*Directions:*
Give back exactly the lines of the entries below from the line with "- the change" to the line with "size was not.**", inclusive, and only those.

(Records drawn from a dataset)
::::

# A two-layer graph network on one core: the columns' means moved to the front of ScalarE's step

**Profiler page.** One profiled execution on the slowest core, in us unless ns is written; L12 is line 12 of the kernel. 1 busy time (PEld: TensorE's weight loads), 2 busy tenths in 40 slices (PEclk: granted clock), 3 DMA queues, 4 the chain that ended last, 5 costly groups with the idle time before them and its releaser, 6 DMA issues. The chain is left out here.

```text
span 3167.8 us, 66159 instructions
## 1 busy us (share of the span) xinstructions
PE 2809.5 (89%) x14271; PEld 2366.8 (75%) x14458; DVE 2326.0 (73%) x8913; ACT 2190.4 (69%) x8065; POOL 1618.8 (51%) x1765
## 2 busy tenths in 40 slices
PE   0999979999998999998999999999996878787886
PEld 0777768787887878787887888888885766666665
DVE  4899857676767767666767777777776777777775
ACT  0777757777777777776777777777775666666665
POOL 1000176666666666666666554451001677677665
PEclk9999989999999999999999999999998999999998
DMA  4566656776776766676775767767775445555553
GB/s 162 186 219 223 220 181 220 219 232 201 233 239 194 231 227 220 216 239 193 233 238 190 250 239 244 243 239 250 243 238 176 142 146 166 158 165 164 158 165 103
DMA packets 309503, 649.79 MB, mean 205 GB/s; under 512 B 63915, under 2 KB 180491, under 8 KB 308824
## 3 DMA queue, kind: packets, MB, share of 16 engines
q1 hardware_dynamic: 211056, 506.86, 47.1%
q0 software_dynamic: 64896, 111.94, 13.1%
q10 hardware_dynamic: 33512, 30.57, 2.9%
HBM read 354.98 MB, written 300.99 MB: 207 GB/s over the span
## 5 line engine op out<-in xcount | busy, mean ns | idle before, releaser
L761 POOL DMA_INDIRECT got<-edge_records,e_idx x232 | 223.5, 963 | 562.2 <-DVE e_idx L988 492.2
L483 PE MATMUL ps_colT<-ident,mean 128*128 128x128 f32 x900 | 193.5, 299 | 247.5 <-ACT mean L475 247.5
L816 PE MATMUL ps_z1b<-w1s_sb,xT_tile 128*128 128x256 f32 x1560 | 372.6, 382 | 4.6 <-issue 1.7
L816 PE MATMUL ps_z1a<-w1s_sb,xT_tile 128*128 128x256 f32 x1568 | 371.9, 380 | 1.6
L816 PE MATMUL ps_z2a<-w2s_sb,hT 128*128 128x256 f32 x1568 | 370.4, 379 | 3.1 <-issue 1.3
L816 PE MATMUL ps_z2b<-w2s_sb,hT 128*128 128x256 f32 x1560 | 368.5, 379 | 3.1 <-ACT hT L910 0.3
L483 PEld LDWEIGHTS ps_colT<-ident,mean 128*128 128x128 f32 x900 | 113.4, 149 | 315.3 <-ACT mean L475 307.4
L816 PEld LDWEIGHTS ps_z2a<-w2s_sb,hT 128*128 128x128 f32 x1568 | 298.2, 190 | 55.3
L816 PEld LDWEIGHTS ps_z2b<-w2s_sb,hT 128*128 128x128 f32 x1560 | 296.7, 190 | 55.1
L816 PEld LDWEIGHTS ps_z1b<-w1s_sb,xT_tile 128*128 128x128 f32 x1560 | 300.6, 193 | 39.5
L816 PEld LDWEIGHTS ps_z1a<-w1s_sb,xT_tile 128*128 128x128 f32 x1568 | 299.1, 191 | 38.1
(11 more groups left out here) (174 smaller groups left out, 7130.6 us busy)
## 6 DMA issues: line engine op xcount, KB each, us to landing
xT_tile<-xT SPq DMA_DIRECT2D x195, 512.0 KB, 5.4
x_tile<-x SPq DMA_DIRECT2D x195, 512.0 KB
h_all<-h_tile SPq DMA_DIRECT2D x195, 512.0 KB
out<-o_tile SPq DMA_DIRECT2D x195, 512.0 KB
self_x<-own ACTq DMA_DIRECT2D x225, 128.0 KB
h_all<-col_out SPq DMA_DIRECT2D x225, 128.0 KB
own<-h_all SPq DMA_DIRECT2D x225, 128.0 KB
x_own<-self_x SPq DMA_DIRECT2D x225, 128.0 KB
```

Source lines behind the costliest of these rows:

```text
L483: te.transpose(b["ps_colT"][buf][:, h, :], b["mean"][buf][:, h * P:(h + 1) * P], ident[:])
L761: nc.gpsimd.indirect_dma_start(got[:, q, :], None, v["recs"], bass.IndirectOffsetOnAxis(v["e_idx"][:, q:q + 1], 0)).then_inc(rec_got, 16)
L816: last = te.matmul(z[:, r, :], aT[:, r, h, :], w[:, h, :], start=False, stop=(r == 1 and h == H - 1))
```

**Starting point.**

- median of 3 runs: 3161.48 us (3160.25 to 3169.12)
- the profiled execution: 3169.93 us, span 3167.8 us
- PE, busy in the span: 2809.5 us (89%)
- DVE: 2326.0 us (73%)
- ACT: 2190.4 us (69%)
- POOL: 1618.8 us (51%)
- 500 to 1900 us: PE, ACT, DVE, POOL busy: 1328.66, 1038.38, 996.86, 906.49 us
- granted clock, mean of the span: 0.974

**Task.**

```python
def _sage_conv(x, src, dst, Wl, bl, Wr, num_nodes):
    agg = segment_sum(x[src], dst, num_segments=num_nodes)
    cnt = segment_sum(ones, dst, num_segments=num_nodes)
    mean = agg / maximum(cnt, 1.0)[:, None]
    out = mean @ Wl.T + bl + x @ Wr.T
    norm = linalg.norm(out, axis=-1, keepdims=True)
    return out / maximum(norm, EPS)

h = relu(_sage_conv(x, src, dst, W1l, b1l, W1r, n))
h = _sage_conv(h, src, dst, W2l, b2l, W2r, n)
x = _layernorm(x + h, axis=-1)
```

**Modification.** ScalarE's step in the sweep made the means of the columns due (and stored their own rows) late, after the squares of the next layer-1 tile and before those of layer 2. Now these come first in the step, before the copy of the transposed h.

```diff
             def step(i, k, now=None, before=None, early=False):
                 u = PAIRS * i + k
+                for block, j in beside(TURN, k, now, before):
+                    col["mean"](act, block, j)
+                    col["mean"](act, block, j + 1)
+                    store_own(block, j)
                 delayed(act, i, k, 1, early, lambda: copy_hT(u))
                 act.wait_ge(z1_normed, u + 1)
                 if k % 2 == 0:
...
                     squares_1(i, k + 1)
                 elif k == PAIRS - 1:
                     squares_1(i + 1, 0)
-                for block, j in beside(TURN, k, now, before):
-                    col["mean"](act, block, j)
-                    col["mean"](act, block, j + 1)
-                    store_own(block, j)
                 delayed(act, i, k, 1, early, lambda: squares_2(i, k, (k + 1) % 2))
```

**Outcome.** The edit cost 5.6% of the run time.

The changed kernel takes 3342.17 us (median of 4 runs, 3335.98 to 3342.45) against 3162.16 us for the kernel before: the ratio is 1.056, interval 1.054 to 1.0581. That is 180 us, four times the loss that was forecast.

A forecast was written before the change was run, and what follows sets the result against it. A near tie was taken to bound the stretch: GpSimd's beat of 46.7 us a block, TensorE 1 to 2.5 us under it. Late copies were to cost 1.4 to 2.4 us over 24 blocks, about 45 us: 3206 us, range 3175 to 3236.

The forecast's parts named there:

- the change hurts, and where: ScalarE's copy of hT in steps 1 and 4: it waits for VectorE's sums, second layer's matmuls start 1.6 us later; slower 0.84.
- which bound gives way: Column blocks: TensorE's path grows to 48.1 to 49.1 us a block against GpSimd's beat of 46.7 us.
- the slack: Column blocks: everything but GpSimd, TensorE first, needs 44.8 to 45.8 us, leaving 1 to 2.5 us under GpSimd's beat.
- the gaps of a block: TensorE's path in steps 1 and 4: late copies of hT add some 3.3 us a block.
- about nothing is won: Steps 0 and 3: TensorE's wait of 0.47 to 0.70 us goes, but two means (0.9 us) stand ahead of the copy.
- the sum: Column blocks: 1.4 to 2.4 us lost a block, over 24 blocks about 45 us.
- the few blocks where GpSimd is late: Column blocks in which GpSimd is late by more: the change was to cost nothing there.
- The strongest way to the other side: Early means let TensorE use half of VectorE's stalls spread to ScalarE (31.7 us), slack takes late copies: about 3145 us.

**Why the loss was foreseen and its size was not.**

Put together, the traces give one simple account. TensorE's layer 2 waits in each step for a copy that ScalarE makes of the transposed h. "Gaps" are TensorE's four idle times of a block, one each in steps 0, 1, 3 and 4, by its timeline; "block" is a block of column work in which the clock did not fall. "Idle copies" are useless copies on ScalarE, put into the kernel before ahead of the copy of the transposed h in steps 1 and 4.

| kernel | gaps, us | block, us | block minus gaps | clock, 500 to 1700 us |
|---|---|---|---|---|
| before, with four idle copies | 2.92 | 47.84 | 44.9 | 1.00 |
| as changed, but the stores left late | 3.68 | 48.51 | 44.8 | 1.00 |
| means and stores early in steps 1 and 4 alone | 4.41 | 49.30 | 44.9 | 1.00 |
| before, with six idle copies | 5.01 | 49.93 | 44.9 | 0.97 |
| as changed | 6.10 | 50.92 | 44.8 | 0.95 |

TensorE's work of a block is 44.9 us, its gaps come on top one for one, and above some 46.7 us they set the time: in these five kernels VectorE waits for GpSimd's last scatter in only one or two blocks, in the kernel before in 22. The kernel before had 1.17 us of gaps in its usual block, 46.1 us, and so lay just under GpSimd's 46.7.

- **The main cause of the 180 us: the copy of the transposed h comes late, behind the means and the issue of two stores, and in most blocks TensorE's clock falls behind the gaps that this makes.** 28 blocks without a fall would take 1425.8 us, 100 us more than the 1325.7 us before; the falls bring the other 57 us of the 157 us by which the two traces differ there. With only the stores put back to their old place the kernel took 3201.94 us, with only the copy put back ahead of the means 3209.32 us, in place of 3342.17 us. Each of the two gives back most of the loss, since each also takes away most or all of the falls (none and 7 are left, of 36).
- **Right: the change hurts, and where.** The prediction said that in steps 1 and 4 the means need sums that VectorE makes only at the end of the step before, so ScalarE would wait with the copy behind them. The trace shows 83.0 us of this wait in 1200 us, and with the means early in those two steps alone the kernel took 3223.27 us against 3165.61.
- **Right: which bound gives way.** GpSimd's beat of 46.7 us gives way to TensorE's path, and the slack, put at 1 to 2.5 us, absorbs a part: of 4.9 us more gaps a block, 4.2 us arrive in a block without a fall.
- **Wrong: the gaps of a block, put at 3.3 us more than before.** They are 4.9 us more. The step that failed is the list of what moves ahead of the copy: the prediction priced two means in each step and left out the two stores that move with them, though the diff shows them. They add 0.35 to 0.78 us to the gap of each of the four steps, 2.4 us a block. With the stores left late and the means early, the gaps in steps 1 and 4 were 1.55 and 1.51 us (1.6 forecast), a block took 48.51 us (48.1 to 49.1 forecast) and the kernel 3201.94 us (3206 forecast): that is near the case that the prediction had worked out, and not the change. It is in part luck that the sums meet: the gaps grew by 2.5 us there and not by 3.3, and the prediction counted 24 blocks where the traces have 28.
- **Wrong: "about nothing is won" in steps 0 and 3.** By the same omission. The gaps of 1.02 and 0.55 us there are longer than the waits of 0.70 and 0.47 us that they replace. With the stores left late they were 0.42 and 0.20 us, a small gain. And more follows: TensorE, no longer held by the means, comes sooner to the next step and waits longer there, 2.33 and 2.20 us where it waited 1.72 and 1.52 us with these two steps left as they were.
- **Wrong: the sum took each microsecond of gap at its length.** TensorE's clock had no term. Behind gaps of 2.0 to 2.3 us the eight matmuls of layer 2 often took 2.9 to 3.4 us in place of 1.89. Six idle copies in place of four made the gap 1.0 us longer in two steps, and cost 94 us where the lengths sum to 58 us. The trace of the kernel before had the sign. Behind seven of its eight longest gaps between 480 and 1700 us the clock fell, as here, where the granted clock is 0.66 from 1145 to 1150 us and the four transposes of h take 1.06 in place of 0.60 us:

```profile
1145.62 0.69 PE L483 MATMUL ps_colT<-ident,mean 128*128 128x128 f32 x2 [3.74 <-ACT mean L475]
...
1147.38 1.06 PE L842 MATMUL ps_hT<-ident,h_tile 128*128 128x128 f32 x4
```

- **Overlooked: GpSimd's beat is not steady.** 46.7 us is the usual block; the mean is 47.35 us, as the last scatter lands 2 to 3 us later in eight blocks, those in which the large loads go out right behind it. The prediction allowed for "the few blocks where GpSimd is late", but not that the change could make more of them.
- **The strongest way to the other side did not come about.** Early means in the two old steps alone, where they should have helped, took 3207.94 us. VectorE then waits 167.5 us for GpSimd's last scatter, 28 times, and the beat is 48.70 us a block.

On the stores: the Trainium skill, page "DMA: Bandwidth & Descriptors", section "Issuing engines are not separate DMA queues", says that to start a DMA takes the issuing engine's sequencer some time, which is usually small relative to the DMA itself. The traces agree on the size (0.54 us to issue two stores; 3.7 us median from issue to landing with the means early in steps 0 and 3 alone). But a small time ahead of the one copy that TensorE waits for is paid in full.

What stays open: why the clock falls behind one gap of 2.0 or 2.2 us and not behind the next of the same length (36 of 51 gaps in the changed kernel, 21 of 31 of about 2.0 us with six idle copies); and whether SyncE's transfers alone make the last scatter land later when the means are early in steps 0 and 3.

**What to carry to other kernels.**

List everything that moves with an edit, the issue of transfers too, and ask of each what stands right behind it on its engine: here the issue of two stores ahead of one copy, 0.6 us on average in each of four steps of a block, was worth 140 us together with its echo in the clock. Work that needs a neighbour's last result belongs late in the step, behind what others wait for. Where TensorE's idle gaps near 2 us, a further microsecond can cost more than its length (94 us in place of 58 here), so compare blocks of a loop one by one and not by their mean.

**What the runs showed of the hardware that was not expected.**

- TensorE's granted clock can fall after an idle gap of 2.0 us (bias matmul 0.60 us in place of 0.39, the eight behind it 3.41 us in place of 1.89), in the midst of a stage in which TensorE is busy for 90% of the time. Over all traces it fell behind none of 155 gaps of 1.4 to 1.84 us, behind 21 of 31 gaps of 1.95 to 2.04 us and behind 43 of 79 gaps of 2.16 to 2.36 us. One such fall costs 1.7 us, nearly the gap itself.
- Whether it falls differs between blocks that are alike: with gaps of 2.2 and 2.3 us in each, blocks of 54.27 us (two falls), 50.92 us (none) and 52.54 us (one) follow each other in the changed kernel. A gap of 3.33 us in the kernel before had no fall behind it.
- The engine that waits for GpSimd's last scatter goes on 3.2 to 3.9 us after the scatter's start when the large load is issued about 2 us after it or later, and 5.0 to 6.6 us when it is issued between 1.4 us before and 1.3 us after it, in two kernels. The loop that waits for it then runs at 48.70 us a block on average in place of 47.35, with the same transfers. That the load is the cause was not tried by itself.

::::

*Solution to the exercise:*
- the change hurts, and where: ScalarE's copy of hT in steps 1 and 4: it waits for VectorE's sums, second layer's matmuls start 1.6 us later; slower 0.84.
- which bound gives way: Column blocks: TensorE's path grows to 48.1 to 49.1 us a block against GpSimd's beat of 46.7 us.
- the slack: Column blocks: everything but GpSimd, TensorE first, needs 44.8 to 45.8 us, leaving 1 to 2.5 us under GpSimd's beat.
- the gaps of a block: TensorE's path in steps 1 and 4: late copies of hT add some 3.3 us a block.
- about nothing is won: Steps 0 and 3: TensorE's wait of 0.47 to 0.70 us goes, but two means (0.9 us) stand ahead of the copy.
- the sum: Column blocks: 1.4 to 2.4 us lost a block, over 24 blocks about 45 us.
- the few blocks where GpSimd is late: Column blocks in which GpSimd is late by more: the change was to cost nothing there.
- The strongest way to the other side: Early means let TensorE use half of VectorE's stalls spread to ScalarE (31.7 us), slack takes late copies: about 3145 us.

**Why the loss was foreseen and its size was not.**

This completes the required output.